Alle grondstoffen, die voor de wijngeestbereiding worden gebruikt, bevatten öf alcohol, óf glucose, of eindelijk stoffen, die door de werking van diastase of van verdunde zuren in glucose kunnen worden omgezet; dergelijke stoffen zijn: de rietsuiker, de stijfsel, de inuline, de lichenine, de pectineachtige verbindingen en de celstof. De grondstoffen der alcoholbereiding kunnen in de drie volgende hoofdgroepen worden gerangschikt:
1°. Vloeistoffen, die de alcoholische gisting reeds ondergaan hebben, en derhalve reeds alcohol bevatten, die door distillatie daaruit afgescheiden kan worden. De wijn, het bier en de cider (appelwijn) behooren tot deze groep.

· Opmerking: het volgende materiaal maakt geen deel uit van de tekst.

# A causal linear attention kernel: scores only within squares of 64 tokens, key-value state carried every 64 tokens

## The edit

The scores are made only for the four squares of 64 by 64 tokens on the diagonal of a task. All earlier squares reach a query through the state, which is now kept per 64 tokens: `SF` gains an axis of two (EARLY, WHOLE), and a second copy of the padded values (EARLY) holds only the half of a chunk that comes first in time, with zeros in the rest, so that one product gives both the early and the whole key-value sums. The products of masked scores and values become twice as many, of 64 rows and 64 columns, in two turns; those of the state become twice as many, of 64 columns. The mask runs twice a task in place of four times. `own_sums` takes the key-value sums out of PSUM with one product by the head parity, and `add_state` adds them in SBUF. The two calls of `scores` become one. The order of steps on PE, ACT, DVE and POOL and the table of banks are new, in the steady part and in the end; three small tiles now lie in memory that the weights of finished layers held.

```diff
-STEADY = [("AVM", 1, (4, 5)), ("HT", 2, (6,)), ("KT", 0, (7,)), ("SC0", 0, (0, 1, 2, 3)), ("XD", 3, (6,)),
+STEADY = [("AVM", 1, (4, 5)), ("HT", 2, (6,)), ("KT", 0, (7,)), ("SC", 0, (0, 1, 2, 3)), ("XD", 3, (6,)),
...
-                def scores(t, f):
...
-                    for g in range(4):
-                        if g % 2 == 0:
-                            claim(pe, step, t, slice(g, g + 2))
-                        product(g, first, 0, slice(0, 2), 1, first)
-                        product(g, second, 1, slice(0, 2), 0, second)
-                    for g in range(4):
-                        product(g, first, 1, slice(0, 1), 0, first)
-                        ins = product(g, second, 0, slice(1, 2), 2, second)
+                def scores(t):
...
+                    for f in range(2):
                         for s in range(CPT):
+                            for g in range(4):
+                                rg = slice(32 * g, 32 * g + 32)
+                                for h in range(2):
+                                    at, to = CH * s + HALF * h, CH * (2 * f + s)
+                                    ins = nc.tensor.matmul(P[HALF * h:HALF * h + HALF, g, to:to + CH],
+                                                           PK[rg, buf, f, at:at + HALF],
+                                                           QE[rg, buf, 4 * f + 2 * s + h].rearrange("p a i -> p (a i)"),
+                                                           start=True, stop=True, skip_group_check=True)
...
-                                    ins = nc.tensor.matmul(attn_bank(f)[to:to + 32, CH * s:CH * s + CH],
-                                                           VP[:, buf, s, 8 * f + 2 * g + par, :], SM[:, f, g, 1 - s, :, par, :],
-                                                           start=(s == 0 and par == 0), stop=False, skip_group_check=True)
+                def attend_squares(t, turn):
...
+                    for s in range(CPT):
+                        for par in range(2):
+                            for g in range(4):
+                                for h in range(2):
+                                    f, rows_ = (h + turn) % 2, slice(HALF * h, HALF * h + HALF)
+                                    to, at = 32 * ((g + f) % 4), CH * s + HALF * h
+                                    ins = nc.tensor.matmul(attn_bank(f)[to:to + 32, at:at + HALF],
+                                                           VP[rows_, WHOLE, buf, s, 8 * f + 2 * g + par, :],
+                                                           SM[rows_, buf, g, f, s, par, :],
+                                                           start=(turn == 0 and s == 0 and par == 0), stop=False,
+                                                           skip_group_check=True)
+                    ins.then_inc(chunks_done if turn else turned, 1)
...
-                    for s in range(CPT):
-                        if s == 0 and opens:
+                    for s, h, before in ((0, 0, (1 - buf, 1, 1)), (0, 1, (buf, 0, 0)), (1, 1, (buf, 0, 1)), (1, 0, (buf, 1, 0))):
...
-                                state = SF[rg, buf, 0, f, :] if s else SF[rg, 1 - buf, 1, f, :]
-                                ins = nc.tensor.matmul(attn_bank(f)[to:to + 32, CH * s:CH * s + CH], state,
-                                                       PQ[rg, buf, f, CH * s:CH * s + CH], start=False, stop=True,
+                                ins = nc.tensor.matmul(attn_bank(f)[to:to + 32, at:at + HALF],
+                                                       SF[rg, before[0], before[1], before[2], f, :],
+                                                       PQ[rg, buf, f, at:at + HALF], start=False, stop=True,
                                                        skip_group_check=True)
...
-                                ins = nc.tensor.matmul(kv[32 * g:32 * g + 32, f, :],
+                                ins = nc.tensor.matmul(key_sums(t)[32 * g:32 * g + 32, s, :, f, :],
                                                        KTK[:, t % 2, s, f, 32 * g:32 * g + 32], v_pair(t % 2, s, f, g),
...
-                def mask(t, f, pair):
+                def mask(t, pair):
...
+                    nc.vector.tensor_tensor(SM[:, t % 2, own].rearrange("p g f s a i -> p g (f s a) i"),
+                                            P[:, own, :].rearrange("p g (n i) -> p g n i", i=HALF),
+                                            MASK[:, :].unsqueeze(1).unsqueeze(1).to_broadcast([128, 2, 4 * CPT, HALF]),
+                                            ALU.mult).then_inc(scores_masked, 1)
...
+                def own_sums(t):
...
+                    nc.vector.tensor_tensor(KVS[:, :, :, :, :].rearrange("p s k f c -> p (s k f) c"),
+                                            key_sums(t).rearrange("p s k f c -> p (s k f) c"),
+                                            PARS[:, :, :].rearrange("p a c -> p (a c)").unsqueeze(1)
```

2°. Vaste of vloeibare stoffen, die suiker — hetzij rietsuiker, óf glucose (chylariose), óf melksuiker — bevatten. Tot deze afdeeling behooren de beetwortels, de gele wortels, het suikerriet, de maisstengels, het Chinéesch suikerriet (Sorghum saccharatum), het kweek of kweekgras (Triticum of Agropgrum repens), steenvruchten en pitvruchten (hoofdzakelijk kwetsen, kersen en vijgen), besvruchten (druiven, lijsterbessen, jeneverbessen), meloenen en pompoenen, cactus-vruchten, de meekrapwortel, de melasse van de fabrieken van rietsuiker en beetwortelsuiker, de draf, die bij de wijnbereiding, de borstel, die bij de bierbrouwerij als bijprodukt verkregen wordt, de honig en de melk.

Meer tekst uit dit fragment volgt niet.